|Contributed by Jorge S Reis-Filho, MD, 1 Maria E Paiva, MD2 and José M Lopes, MD, PhD 1,2,3|
1 Institute of Molecular Pathology and Immunology, University of Porto (IPATIMUP), Portugal
2 Department of Pathology, São João Hospital, Porto, Portugal
3 Department of Pathology, Porto Medical Faculty, University of Porto, Portugal
|Published on line in August 2003|
CLINICAL HISTORY AND IMAGING STUDIES:
A woman in her 40s presented with a 7-year-history of muscle pain and weakness. She also complained of visual disturbances over the last five years that resulted in diplopia over the last year. Past medical and family histories were unremarkable. Neuro-ophthalmologic examination revealed left sixth nerve palsy. No other neurological abnormality was found. Laboratory investigation disclosed hypophosphatemia (12.3mg/L - normal, 27 to 45mg/L), phosphaturia, elevated serum alkaline phosphatase activity (345 IU/L - normal, 39 to 117 IU/L), and normal serum calcium levels (4.87mEq/L - normal, 4.20 to 5.40 mEq/L). No other clinical or metabolic abnormalities were detected. Computed tomographic scans showed a mass with lobulated borders arising on the meningeal surface of the cavernous sinus, measuring 3x2x2 cm (Figure 1). The radiological appearance was suggestive of cavernous-sinus meningioma. At surgical removal, a highly vascularized tumor was observed; owing to the proximity of the carotid artery and to the remarkable vascularization of the tumor, a complete resection was not possible. No radiotherapy or chemotherapy was carried out. Two weeks after the surgery, the patient had no complaints regarding muscle pain or weakness. Laboratory work-up showed marked improvement of serum calcium and alkaline phosphatase levels (4.49mEq/L and 192UI/L, respectively), and consistent increase in phosphate blood levels (16.6mg/L). The patient has been followed for the last four years with a marked improvement in her metabolic status (only with a mild hypophosphatemic metabolic state), and without any complaint of symptoms recurrence.

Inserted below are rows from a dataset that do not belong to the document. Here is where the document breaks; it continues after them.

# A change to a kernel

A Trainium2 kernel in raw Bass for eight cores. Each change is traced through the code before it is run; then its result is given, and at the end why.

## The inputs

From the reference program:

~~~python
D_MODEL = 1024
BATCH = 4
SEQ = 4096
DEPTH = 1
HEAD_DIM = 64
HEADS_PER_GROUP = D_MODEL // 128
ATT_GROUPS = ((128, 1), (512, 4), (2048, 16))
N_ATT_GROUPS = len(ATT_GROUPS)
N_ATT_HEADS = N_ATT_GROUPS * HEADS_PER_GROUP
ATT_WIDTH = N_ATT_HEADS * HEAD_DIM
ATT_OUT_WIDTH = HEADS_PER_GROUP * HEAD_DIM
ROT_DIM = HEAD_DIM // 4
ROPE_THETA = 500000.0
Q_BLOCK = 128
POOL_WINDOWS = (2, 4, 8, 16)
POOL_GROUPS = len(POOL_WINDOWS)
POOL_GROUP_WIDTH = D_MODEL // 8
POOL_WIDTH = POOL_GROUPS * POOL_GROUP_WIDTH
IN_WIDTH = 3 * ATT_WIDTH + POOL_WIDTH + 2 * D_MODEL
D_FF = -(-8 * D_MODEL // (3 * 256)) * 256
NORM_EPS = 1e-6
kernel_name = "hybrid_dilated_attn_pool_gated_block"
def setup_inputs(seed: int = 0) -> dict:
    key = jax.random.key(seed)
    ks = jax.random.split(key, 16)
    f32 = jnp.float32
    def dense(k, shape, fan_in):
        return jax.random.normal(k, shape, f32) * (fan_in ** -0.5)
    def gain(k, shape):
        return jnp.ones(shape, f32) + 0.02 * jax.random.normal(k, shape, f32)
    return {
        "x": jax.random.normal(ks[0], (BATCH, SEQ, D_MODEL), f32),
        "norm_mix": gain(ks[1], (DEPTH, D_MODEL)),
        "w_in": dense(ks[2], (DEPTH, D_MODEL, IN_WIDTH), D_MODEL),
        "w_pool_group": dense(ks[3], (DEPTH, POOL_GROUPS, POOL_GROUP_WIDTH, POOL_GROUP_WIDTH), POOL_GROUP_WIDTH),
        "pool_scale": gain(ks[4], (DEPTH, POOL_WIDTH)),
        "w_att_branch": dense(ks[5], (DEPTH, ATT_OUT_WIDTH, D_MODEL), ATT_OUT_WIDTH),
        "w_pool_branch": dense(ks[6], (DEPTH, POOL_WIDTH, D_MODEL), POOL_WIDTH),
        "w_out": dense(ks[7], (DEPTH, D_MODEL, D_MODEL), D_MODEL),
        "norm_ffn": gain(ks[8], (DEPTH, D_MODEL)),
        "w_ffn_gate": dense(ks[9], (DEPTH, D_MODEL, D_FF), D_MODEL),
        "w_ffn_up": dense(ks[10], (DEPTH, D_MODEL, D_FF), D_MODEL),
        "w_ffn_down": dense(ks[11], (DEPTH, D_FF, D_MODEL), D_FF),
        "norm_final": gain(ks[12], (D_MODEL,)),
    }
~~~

Multiple fragments of firm, fleshy and white tissue with scattered red-brown areas, measuring 2.5x1.8x1.5 cm, were received for pathological examination. Histologically, the tumor was composed of primitive mesenchymal cells, with plump, ill-defined, scant cytoplasm, oval-to-elongated nuclei, showing finely granular chromatin and indistinct nucleoli (Figure 2). These cells were predominantly arranged in a patternless-pattern (Figure 2). In some areas, cells were disposed around thin-walled, branching vascular spaces (Figure 3). Numerous thick-walled vessels with hyalinized walls were found. A remarkable feature was the presence of microcystic areas, scattered osteoclastic-like multinucleated giant cells (Figure 4), and scattered islands of mature adipocytes (Figure 5). Foci of hemorrhage (Figure 3), thrombosed medium-sized-to-large vessels, and hemosiderin-laden macrophages were also observed (Figures 2 and 3).
Tumor cells were strongly immunoreactive for vimentin, but were negative for actin HHF35, desmin, S100 protein, EMA, and CD34. Osteoclastic-like giant cells and macrophages were positive for CD68. Endothelial cells showed discrete immunoreactivity for CD34. No positivity for desmin, actin HHF35, EMA, and S100 protein was observed.